What to do when hacked
These tips are among those offered on the Federal Trade Commission's "Identity Theft" web page at www.consumer.ftc.gov/features/feature-0014-identity-theft:
•Contact one of the three credit reporting companies nationally and place a fraud alert on your credit report. That company must notify the two other companies to do the same. The companies are Equifax (1-800-525-6285), Experian (1-888-397-3742) and TransUnion (1-800-680-7289).
•Order your credit report from the company to see if there are any unauthorized transactions or accounts.
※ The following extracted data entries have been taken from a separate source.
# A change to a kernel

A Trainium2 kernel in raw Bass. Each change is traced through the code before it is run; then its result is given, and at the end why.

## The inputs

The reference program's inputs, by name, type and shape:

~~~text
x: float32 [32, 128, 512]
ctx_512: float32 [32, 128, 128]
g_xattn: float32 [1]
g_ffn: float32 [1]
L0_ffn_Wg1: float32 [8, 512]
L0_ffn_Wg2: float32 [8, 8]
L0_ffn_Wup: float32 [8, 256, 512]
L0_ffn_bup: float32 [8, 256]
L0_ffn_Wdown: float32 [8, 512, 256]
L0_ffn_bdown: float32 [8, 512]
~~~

•Submit a report on the ID theft to the Federal Trade Commission. Print out a copy to use as an Identity Theft Affidavit and then file a report with your local police department.
•Consider whether to extend fraud alerts on your accounts or to place credit freezes on accounts.
Letters are being sent to Lutheran Health Network patients whose personal information was included in data stolen during a cyber attack on the hospital group's parent company, Community Health Systems of Franklin, Tenn.
The attack affected data of "some" patients seen at Lutheran Health clinics and physician practices during the past five years, the area health provider said in statement emailed Monday afternoon by Alice Robinson, network vice president for planning and marketing. The statement didn't specify how many patients are involved, and Robinson said that was all of the information available yesterday afternoon.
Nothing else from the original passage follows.